Assuming Positive Intent: Or Not

May 1, 2024. By Lori Brewer Collins

Out of Tune by Jerry Park

If you believe someone has ill intent towards you, you’re right. Everything you see them do, every decision, glance, form of communication, or lack of communication, will confirm this expectation. Everything filters through this lens. Actions and interactions become evidence of the other person’s negative motivations further justifying the conclusions you’ve reached. Every. Conclusion.

And everyone pays a price. Because everything has now contracted to a pinhole view of the world. Our dualistic mind takes over and everything is cast in black and white, right or wrong – “you’re either with us or against us.”

Possibilities for collaborative problem solving disappear. Mature conversations never actually happen, so there’s no room for correcting inaccuracies. And since we’re not mind-readers, we make up stories instead that back-up our conclusions.

Contrast this with the expanded mindset of assuming positive intent.

Assuming positive intent fosters a capacity for perspective taking. This requires the ability of deep listening, inquiry, and thoughtful consideration of another person’s point of view.

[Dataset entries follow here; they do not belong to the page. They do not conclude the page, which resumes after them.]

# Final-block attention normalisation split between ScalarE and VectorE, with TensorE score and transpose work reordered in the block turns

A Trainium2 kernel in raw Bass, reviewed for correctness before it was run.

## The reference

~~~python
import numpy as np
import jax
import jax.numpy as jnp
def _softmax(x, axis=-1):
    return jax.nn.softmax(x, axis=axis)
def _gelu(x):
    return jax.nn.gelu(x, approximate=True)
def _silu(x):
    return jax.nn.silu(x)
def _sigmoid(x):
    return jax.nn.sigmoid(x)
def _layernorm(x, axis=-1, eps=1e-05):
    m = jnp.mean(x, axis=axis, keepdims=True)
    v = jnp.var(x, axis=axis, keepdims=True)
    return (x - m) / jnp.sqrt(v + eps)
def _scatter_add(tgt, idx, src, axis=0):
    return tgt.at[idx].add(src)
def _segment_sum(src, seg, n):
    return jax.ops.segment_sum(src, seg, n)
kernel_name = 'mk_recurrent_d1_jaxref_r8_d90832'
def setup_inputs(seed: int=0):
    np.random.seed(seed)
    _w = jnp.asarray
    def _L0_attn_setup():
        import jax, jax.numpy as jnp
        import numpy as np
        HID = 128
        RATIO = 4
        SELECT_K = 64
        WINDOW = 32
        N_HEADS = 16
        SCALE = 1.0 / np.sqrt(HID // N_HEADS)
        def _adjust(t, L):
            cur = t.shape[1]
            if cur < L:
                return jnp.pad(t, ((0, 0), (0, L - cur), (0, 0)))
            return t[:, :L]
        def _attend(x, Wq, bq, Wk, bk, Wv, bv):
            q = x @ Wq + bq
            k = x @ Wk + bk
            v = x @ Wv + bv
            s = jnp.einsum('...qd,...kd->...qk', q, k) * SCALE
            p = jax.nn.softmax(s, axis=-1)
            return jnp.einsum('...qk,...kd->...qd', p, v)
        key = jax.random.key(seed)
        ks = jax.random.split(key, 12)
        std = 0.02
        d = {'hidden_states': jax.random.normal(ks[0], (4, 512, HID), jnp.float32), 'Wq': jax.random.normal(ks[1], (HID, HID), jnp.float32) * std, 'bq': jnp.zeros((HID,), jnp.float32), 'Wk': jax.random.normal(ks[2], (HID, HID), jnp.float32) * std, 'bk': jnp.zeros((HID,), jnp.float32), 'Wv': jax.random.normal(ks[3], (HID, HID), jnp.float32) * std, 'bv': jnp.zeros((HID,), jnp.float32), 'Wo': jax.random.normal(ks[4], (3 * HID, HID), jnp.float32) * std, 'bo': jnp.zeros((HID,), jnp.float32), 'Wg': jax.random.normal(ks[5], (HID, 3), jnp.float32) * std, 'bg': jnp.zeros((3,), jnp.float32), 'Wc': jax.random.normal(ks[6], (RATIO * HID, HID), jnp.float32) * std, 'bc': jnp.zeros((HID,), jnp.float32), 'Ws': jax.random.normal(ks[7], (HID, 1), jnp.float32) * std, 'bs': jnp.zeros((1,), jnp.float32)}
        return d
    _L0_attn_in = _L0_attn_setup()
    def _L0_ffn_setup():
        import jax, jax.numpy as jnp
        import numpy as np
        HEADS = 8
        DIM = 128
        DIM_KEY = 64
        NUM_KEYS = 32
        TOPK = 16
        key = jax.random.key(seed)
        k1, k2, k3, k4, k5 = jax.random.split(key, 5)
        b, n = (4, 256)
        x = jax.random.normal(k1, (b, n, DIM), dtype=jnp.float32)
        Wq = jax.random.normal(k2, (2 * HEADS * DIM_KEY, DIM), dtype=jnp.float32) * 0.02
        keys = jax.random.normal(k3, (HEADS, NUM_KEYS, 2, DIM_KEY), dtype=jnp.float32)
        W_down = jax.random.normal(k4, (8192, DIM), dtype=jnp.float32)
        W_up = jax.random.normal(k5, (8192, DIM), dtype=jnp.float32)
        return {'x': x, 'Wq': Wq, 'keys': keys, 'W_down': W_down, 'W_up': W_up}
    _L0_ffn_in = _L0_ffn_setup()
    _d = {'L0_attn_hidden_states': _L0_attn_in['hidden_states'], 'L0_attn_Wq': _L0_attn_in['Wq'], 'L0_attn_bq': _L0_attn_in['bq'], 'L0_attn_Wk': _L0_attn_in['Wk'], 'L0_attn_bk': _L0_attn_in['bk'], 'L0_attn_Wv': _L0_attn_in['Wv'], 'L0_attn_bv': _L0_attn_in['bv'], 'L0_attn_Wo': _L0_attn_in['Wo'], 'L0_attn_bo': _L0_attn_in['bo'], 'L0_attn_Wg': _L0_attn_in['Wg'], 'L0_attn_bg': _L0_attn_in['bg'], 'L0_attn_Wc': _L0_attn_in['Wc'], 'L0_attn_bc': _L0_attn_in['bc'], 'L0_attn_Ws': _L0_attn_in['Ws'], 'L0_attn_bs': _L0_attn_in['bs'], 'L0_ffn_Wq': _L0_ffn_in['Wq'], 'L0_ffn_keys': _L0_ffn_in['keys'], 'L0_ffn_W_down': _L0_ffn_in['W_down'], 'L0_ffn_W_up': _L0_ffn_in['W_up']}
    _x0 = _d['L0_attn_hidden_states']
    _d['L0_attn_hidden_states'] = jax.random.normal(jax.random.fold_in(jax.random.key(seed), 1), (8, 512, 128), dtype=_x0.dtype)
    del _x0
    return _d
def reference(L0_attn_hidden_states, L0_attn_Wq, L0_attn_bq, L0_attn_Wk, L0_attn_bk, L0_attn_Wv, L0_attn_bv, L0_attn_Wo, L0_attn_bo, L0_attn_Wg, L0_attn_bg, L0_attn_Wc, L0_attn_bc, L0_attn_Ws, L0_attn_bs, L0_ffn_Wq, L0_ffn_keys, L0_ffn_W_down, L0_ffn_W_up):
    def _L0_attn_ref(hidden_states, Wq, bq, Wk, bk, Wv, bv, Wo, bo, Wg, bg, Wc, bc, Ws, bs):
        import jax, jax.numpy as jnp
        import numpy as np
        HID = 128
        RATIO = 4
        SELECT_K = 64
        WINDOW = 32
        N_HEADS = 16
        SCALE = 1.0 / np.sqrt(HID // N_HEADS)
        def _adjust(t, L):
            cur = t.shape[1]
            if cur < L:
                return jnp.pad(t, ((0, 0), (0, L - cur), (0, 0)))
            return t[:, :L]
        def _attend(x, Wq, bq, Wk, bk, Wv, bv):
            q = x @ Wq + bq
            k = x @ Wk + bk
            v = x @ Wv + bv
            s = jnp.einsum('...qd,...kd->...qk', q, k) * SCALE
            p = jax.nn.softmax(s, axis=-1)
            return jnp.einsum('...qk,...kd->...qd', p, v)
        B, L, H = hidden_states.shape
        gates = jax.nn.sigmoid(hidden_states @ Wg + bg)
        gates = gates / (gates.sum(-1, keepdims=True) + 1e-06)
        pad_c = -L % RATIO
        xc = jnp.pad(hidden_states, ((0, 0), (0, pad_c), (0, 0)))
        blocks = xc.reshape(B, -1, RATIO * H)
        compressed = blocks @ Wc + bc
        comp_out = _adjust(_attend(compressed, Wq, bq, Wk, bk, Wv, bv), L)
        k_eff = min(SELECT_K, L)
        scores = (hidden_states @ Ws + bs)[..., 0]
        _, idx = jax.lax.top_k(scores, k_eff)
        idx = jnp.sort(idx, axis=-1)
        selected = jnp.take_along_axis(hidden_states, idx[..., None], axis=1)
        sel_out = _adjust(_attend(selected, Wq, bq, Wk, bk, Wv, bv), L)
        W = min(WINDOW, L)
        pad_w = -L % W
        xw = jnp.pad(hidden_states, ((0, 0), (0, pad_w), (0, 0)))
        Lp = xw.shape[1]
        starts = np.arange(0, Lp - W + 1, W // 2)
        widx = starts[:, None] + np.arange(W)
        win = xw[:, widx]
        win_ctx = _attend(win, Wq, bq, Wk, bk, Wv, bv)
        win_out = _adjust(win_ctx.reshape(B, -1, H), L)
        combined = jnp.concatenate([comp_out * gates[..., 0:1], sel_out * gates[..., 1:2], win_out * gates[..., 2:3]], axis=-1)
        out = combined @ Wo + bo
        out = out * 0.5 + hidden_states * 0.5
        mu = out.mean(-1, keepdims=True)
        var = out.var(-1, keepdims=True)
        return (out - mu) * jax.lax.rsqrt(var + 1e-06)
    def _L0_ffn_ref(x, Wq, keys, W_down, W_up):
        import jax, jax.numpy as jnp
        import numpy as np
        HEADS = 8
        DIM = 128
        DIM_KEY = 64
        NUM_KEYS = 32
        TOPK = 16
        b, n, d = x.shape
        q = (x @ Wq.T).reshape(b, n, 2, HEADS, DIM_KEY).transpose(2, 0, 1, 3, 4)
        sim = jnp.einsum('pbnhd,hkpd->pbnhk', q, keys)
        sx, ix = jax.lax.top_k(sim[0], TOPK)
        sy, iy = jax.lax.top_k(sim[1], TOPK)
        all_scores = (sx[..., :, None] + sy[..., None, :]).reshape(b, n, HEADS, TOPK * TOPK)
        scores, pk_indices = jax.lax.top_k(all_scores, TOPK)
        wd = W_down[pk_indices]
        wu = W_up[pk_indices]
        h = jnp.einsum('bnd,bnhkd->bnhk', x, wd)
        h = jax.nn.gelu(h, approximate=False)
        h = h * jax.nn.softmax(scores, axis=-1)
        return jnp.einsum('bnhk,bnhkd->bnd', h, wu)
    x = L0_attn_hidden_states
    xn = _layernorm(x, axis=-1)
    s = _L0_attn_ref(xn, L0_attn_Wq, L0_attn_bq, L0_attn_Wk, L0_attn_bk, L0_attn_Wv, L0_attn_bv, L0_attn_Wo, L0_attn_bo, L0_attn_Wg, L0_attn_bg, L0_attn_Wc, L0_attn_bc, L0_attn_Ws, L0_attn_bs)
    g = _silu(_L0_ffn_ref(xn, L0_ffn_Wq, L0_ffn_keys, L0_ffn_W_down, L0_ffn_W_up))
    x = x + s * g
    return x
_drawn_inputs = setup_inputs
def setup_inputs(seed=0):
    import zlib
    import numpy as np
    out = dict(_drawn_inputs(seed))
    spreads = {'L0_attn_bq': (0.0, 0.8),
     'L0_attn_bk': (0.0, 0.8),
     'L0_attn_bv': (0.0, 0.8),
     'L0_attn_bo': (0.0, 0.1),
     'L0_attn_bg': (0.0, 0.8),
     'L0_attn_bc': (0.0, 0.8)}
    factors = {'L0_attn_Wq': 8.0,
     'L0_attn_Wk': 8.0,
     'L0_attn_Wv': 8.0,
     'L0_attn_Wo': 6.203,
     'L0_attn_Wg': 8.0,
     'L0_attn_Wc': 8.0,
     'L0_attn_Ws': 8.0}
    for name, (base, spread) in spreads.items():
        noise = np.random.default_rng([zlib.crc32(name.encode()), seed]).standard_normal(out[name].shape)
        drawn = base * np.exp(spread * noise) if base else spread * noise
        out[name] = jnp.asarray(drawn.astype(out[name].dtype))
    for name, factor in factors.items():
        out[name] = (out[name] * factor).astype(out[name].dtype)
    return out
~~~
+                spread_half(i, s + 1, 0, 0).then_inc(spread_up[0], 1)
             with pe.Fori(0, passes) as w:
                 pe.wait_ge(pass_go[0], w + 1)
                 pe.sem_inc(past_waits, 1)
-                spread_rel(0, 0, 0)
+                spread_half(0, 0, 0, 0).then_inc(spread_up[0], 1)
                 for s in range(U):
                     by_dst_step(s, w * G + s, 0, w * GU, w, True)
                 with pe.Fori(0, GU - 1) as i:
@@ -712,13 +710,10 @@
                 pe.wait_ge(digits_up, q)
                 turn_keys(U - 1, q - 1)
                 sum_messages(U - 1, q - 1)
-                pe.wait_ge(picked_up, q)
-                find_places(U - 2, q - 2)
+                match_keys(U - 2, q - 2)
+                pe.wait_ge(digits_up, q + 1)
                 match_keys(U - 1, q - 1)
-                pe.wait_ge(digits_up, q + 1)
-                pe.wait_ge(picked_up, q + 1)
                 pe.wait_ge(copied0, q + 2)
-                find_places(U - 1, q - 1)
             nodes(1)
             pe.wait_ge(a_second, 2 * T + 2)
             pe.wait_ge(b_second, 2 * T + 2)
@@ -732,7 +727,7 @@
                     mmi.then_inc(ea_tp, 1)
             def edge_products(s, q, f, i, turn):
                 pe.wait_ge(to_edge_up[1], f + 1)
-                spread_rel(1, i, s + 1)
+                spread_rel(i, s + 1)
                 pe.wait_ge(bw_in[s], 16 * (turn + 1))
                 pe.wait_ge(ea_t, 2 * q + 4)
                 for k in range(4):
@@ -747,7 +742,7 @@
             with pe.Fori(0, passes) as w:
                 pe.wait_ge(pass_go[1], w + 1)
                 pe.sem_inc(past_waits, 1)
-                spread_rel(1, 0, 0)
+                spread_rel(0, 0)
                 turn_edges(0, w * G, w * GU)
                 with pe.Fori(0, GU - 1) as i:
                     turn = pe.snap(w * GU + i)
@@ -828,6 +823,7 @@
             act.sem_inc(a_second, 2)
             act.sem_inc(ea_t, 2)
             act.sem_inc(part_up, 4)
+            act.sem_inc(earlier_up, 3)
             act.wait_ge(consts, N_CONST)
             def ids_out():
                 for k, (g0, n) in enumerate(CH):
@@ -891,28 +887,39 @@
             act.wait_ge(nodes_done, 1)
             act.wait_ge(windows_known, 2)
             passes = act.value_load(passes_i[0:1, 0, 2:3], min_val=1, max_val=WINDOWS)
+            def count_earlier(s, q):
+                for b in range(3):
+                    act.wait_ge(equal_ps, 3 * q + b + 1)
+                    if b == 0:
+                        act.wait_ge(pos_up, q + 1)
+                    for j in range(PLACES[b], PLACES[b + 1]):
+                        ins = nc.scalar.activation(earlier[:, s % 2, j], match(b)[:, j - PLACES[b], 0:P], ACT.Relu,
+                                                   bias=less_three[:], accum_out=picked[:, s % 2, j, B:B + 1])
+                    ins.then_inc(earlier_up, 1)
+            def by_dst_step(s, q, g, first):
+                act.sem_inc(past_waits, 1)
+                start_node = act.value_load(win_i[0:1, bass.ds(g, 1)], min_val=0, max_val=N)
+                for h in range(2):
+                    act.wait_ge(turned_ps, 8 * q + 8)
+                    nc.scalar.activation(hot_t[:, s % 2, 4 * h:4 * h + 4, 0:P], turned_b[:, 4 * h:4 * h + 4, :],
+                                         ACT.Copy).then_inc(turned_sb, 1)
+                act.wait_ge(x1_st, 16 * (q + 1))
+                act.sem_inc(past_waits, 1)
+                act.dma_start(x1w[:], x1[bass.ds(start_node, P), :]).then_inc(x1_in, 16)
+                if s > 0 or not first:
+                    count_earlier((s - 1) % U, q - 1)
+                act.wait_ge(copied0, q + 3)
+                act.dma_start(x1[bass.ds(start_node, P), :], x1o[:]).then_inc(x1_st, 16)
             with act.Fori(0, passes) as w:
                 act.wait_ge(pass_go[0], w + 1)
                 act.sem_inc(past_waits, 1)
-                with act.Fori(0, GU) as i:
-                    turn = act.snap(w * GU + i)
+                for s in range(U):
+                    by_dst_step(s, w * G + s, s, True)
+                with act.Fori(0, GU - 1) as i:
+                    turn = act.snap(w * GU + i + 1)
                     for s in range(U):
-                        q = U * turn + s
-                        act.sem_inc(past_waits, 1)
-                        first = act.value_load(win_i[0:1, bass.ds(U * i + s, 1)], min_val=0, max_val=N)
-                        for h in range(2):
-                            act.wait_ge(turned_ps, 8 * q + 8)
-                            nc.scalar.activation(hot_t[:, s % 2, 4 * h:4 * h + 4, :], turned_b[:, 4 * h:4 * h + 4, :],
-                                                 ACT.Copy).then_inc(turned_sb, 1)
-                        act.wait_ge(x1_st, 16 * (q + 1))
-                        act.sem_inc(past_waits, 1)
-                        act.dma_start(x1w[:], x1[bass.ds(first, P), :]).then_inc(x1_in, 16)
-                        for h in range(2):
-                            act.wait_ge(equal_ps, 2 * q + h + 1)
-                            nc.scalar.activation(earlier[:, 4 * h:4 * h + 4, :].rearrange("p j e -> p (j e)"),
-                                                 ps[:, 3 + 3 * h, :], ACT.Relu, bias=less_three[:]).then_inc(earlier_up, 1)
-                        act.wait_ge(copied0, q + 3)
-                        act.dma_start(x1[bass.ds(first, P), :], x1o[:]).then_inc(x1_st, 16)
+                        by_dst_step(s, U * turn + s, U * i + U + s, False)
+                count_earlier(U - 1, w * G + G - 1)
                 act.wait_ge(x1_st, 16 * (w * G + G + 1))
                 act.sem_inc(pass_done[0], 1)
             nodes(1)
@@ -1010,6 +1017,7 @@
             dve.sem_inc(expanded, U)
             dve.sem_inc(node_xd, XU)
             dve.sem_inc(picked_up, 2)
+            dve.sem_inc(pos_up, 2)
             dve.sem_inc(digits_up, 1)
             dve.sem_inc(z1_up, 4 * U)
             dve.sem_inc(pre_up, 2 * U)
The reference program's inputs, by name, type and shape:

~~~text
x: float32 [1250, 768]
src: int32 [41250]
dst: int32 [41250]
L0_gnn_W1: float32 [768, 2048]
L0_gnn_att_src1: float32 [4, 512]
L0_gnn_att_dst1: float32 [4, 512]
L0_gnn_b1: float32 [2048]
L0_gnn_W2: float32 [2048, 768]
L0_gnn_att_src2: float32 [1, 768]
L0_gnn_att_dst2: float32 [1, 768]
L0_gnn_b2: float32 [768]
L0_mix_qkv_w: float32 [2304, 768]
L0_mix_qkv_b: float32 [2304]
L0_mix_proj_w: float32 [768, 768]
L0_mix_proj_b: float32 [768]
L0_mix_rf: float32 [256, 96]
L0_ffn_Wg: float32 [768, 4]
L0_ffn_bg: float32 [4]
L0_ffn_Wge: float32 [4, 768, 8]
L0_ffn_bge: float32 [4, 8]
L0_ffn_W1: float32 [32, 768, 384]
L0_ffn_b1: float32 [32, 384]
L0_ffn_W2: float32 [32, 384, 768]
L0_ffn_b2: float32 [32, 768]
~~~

Assuming positive intent also engenders a capacity for paradox – the ability to consider and live with the ambiguity of what appears to be conflicting ideas.

Assuming positive intent is harder. Much harder. Because to adopt this mindset requires a capacity for complexity. And relationships are nothing if not complex. Human beings are messy – it’s part of the wonder. And it’s part of the problem.

Assigning negative motivation, on the other hand, is easy. Seeing the world in dualistic terms sweeps away the cobwebs, crystalizes decisions, and renders a feeling of certainty. Voilá! Case closed. End of discussion.

And we all lose.

So ask yourself, are you more likely to assume positive or negative intent? What influences you one way or the other? And if there’s a person in your life you realize you assign negative intent to, what would your relationship be like if you let that go and gave them the benefit of the doubt?

It may be an experiment worth trying.